During brainstorming, students may also want to investigate challenges from the real world that are similar to the one posed by the game. They can also look to see if any other robotics competitions have utilized similar challenges in the past. Brainstorming includes gathering data from other sources to help students create a successful solution.
Promising solutions should be documented in the team's notebook, including labeled drawings or pictures. If the team gets ideas from other sources, those sources should be clearly identified in the notebook.
Choose a Solution & Make a Plan
Once brainstorming has been completed and several ideas have been generated, teams should objectively evaluate each idea. The goal is to find the best solution for the team, regardless of the source. A table might help teams consider and compare the merits of each idea in relation to specific design desires and constraints. In the example below, each criteria is evaluated on a 0-5 point scale where 0 does not meet and 5 exceeds expectations. Because “Idea 4” has the highest overall score, it would be the objective choice.
Idea |
Criteria 1 |
Criteria 2 |
Criteria 3 |
Criteria 4 |
Total Score |
Idea 1 |
3 |
3 |
2 |
1 |
9 |
Idea 2 |
5 |
5 |
0 |
0 |
10 |
Idea 3 |
1 |
1 |
5 |
5 |
12 |
Idea 4 |
4 |
4 |
4 |
4 |
16 |
The team should document this process in the notebook, and explain how and why they choose their solution. They should also fully describe the solution in their engineering notebook, including a plan for how they'll build it. For advanced teams, this plan may include creating CAD models or detailed assembly drawings.
Build & Program
This is where teams will spend most of their time, and when prototypes and final robots and programs are created. Builds—both for code and for robots—generally start off as basic designs and evolve as details are added in later cycles of the design process. Students should take detailed notes in their notebook while building & coding, recording what they see, trying to figure out why some things work better than others, and then creating additional prototypes or programs to test new ideas. Gathering data, and recording it in the notebook, is an important part of building and coding.
Test the Solution
During this step, students will test what they've built or programmed to see what works, what doesn't, and what can be improved. Testing procedures should be well-documented in the notebook, and should include all measurable results. The main goal of this step is to decide whether the build or code meets the challenge and performs as expected and needed.
Repeat the Design Process
What happens when something doesn't work in testing? Students analyze the problem to identify the new challenge it presents, and they start a new cycle of the design process!
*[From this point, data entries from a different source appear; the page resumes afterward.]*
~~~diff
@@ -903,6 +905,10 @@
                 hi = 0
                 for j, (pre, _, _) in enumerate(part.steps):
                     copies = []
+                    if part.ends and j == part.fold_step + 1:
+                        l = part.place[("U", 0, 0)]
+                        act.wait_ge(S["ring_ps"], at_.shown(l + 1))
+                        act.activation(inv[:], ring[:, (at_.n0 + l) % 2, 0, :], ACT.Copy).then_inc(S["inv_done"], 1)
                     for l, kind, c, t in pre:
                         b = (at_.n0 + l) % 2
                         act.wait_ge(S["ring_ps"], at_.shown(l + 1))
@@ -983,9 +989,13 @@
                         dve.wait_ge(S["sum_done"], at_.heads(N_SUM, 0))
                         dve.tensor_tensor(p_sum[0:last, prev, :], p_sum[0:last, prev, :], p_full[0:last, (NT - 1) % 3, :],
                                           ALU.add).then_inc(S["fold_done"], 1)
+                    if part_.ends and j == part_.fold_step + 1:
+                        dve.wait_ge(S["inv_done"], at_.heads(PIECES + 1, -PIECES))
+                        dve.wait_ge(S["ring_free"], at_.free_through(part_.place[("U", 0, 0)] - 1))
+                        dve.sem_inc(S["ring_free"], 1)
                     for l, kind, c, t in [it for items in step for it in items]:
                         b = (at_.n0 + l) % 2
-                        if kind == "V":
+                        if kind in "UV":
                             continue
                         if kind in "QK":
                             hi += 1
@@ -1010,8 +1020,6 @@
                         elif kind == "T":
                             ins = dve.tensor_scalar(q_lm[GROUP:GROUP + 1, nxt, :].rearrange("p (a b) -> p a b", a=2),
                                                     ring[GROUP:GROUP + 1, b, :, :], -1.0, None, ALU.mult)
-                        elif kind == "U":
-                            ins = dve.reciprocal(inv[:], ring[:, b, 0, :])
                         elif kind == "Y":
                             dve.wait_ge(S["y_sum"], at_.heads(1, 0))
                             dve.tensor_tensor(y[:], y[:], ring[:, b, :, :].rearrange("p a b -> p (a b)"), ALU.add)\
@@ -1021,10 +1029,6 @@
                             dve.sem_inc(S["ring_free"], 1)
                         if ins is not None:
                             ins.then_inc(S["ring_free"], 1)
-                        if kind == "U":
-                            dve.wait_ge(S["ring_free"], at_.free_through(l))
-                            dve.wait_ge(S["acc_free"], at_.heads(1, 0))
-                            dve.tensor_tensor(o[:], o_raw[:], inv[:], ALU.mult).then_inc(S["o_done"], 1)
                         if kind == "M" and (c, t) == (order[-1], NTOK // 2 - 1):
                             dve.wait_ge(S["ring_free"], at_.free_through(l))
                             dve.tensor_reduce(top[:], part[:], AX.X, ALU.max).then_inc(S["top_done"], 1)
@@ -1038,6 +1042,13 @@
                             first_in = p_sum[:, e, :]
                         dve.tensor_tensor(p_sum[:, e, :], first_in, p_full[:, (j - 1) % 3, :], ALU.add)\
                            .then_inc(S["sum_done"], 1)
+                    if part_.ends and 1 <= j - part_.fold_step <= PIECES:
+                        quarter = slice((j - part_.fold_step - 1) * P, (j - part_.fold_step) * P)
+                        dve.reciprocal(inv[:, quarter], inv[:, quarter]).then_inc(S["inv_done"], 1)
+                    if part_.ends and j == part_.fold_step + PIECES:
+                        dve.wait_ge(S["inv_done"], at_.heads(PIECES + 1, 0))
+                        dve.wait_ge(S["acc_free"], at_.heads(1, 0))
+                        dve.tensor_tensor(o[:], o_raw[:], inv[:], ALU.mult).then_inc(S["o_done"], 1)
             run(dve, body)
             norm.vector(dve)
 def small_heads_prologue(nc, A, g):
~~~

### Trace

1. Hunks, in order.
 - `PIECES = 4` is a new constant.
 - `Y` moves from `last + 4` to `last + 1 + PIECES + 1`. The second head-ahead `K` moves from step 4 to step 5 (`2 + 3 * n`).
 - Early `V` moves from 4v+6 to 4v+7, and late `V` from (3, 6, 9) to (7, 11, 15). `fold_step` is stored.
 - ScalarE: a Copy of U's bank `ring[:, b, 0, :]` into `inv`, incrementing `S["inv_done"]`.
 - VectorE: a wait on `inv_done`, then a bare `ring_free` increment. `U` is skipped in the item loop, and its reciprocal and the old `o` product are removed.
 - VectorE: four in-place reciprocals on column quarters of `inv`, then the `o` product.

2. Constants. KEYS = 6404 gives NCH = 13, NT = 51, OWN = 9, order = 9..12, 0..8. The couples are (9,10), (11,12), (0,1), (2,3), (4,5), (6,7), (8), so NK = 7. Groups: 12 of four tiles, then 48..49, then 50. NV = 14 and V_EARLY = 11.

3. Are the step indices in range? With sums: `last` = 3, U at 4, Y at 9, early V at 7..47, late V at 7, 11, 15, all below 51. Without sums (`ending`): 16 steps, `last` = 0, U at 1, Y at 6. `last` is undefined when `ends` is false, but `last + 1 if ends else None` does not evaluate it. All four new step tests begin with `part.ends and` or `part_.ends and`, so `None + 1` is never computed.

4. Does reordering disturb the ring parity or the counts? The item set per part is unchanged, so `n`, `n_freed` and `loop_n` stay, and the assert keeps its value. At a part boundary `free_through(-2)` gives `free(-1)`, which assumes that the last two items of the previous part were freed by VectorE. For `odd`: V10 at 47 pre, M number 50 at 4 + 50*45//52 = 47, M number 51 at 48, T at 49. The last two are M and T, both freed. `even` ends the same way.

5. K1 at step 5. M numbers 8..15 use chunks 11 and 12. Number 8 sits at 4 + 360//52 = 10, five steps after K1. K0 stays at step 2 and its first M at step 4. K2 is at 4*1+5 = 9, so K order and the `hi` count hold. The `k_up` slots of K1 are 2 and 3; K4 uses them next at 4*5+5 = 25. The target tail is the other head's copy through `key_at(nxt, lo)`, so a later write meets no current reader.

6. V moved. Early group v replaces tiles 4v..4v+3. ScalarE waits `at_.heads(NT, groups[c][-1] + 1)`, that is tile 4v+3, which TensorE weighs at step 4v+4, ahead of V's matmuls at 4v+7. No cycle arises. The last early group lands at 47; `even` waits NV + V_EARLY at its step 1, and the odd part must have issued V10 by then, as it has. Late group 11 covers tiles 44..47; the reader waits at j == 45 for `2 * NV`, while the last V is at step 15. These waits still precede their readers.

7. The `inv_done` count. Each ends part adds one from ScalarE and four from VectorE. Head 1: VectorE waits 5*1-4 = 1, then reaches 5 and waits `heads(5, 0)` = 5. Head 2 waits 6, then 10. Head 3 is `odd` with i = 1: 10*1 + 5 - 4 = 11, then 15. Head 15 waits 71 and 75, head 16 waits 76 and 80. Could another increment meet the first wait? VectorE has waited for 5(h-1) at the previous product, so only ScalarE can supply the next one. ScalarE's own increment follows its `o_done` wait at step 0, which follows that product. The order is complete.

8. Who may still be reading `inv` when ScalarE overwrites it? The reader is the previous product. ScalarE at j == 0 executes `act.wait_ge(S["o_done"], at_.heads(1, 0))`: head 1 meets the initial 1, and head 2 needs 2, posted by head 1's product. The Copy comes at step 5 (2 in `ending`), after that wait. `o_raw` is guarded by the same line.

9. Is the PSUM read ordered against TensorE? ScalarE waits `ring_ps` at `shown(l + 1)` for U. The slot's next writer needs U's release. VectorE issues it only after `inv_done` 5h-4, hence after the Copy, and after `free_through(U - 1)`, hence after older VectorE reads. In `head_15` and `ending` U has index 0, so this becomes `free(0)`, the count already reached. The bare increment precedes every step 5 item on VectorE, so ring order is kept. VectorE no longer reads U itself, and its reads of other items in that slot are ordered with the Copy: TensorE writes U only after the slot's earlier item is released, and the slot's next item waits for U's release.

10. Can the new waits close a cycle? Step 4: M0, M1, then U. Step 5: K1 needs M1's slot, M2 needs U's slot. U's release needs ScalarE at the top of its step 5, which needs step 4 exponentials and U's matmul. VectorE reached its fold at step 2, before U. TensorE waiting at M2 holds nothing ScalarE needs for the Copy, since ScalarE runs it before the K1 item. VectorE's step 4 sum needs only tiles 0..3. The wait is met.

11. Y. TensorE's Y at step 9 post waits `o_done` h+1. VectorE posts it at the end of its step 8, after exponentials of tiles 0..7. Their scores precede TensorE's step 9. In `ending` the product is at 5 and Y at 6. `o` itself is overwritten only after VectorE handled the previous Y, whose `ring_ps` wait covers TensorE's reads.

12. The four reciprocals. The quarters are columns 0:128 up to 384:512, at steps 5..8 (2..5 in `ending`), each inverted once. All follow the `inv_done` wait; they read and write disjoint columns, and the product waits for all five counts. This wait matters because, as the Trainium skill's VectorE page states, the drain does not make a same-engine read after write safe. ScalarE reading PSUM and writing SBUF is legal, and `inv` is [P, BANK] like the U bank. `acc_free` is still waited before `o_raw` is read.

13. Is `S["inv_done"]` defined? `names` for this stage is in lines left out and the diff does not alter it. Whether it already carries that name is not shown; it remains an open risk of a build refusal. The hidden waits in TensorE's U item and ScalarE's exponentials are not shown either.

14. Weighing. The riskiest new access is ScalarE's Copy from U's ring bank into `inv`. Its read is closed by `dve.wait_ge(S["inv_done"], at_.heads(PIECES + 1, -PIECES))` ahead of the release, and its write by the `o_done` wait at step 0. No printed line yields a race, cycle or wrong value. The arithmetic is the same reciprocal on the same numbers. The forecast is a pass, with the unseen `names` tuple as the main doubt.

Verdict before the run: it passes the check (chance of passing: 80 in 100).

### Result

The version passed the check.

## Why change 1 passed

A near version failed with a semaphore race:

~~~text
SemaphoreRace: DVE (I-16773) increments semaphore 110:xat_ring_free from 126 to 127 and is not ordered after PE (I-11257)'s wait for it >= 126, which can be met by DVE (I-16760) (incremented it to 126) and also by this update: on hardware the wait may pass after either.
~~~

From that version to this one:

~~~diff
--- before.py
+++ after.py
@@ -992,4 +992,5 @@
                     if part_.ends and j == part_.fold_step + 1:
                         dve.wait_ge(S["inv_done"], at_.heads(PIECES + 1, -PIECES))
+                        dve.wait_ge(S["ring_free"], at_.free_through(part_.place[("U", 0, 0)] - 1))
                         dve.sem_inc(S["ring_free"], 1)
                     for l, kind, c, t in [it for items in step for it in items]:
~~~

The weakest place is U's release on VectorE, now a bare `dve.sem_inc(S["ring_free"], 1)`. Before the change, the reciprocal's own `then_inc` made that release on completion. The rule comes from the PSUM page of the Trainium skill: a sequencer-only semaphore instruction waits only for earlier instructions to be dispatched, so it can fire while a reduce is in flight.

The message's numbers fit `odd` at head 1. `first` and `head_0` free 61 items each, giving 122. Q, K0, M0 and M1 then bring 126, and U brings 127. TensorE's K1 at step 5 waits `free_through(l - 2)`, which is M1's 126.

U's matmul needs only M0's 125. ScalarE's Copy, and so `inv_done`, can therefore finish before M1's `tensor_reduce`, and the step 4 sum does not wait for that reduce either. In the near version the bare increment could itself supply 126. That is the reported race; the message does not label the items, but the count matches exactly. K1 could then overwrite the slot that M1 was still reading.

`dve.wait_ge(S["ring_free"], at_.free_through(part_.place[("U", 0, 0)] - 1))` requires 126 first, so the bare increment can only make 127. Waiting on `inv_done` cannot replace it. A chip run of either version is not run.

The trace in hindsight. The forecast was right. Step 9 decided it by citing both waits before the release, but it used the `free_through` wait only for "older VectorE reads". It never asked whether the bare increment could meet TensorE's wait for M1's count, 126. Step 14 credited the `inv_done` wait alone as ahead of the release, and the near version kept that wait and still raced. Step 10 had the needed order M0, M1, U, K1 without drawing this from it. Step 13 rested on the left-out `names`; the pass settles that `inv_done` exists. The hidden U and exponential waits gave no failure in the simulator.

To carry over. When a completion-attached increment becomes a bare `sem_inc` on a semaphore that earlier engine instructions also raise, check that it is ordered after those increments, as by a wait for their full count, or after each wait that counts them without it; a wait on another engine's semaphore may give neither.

Not all design process cycles will need all steps, and some may jump from step to step or repeat a step multiple times before moving on to the next one. Design teams shouldn't be afraid of going backwards in the design process. The ultimate goal is to create the best design possible by improving it over and over again. Design cycles will probably overlap, too, especially between robot subsystems and code. Teams should do their best to identify which design process step(s) they're working in as they make entries in the notebook.
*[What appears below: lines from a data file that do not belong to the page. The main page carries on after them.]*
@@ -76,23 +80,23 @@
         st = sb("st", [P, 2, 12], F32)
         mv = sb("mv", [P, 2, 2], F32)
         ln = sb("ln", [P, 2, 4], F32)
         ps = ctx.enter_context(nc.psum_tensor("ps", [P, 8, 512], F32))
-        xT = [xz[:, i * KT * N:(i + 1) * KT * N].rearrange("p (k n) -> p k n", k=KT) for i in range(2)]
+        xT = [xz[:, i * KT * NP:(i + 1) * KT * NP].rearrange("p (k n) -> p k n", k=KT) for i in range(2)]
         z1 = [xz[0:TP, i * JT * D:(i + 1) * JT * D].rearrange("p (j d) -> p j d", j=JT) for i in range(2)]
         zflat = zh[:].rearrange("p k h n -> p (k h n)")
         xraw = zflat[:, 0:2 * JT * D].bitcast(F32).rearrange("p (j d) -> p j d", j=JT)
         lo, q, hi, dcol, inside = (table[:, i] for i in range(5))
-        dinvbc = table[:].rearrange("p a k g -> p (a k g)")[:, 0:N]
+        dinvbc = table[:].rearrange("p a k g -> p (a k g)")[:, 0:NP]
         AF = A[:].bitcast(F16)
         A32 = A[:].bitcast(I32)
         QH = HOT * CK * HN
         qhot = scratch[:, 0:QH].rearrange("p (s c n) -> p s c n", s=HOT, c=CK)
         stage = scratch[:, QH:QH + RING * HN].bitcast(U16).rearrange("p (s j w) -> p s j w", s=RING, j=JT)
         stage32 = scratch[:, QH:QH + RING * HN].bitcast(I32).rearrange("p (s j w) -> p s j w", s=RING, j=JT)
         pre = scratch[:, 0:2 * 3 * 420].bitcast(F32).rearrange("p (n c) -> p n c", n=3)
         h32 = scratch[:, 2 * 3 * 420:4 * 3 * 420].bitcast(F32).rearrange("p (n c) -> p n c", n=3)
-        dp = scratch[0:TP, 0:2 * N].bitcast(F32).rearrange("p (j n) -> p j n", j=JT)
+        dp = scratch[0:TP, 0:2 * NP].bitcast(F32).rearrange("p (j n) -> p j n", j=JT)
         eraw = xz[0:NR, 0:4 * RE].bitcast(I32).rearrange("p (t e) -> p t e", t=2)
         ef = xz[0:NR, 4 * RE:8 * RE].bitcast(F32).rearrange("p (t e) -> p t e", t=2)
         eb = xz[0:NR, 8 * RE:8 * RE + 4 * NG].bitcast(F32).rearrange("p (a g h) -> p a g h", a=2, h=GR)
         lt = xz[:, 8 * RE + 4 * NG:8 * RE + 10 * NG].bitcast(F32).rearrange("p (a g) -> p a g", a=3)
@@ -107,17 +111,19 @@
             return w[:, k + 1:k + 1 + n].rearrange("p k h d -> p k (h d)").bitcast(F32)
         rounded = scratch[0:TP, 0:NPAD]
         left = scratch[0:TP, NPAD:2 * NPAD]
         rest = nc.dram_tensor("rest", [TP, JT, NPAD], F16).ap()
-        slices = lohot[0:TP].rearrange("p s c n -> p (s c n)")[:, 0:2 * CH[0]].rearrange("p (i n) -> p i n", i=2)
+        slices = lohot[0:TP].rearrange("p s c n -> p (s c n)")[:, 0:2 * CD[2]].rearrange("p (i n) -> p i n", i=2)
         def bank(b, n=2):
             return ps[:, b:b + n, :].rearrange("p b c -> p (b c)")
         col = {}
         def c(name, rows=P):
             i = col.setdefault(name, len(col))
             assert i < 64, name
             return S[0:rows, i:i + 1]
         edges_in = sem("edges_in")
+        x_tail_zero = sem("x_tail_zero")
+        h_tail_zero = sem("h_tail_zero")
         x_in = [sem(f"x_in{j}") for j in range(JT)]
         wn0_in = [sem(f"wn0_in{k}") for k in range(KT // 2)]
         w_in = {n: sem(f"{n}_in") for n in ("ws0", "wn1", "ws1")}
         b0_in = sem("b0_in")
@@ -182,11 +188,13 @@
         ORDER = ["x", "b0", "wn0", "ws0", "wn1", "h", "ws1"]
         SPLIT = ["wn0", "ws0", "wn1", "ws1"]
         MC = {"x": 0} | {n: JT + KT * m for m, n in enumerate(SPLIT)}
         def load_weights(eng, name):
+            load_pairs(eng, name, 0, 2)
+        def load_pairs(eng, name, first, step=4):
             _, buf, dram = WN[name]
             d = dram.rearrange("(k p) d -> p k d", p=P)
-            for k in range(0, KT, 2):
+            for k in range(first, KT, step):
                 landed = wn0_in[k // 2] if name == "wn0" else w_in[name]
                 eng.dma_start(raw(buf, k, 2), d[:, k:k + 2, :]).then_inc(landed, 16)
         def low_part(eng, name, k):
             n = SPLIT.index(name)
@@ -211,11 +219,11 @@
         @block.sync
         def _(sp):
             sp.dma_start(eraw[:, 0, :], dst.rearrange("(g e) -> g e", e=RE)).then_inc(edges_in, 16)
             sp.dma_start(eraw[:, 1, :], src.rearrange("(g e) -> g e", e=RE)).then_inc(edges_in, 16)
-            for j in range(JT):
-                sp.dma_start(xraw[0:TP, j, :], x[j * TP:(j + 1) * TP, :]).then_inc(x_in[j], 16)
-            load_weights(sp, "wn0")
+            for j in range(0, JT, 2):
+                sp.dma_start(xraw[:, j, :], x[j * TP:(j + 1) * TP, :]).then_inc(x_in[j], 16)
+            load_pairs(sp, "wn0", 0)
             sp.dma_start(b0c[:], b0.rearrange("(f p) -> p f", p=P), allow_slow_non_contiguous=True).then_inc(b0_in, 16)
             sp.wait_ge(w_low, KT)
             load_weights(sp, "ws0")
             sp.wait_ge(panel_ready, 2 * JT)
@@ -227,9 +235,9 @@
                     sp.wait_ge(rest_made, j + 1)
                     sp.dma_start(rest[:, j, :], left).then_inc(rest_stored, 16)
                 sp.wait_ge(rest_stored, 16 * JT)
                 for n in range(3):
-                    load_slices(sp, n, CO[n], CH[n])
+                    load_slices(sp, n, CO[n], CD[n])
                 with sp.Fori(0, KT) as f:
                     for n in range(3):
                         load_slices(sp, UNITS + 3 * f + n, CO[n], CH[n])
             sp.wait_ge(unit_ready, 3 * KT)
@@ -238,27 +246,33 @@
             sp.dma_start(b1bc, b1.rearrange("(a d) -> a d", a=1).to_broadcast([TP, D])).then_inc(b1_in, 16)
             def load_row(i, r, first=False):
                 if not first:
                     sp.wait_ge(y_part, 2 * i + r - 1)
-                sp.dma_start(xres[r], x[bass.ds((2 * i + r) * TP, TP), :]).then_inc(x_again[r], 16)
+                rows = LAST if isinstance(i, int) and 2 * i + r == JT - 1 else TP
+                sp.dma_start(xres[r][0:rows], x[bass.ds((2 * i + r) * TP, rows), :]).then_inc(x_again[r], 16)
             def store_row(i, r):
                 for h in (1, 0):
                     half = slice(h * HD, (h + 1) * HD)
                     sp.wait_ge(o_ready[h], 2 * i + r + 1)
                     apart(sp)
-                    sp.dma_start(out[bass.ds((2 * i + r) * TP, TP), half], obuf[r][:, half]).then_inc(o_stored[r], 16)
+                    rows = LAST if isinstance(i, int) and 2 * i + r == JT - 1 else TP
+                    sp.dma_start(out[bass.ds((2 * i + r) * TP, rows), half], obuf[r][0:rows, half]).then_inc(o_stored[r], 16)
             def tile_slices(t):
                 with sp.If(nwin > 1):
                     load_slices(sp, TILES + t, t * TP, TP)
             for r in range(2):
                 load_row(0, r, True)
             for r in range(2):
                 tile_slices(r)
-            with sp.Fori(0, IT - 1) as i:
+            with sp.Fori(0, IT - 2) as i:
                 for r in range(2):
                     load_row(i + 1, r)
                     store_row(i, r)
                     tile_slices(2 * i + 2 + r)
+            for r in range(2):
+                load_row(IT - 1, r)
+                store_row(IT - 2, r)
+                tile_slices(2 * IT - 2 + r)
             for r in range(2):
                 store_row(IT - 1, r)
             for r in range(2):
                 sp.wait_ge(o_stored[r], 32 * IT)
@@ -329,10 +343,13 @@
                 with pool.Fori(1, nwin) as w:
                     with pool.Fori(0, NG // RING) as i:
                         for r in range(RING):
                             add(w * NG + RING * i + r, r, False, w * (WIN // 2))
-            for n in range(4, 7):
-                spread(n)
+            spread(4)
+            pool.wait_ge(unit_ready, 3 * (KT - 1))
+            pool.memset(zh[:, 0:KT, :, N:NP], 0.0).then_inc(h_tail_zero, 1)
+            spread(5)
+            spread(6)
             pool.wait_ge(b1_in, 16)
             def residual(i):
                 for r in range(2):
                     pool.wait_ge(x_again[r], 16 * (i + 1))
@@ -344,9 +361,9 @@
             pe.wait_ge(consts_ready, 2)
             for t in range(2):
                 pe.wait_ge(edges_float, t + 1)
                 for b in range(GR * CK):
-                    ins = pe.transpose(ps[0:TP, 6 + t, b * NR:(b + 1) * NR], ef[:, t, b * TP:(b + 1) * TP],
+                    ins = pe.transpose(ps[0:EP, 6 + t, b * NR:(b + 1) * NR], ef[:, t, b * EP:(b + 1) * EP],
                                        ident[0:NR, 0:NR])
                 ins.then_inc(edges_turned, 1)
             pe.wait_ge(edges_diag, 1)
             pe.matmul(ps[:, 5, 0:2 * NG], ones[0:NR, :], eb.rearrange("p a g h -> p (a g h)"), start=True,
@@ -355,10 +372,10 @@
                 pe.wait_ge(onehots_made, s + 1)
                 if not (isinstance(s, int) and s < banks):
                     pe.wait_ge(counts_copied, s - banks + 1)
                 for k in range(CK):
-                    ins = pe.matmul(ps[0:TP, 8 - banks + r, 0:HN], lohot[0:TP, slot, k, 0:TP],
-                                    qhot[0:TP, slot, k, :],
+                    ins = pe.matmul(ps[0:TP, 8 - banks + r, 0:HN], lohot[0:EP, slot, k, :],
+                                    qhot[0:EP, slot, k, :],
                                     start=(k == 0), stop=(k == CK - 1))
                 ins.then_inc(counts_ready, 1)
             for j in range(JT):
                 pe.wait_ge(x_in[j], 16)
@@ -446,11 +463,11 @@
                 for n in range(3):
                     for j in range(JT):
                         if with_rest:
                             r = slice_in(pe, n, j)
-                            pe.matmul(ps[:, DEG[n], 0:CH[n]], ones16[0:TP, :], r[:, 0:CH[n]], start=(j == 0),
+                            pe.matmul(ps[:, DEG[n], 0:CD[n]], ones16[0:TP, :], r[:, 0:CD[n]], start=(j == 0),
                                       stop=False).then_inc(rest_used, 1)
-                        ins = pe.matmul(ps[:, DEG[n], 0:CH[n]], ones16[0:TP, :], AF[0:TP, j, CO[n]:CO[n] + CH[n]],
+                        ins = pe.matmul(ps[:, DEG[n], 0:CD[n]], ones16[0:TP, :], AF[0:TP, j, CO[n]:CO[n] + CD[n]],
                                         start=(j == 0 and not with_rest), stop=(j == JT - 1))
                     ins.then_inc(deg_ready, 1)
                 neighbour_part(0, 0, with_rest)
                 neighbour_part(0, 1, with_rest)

So how does a team decide when their robot is done? Simple: the team needs to set a schedule, and then stick to it. This schedule will vary greatly from team to team depending on their circumstances. If a team has six weeks to design and build their robot before the first competition, they should come up with some sort of schedule for this time period. Some teams will plan out each and every step in their build process while others will just do a quick overview.
The schedule is not always set in stone; ultimately the only fixed dates are the project start date and the robot completion deadline (usually the date of a competition). Everything else is likely to shift as the process unfolds.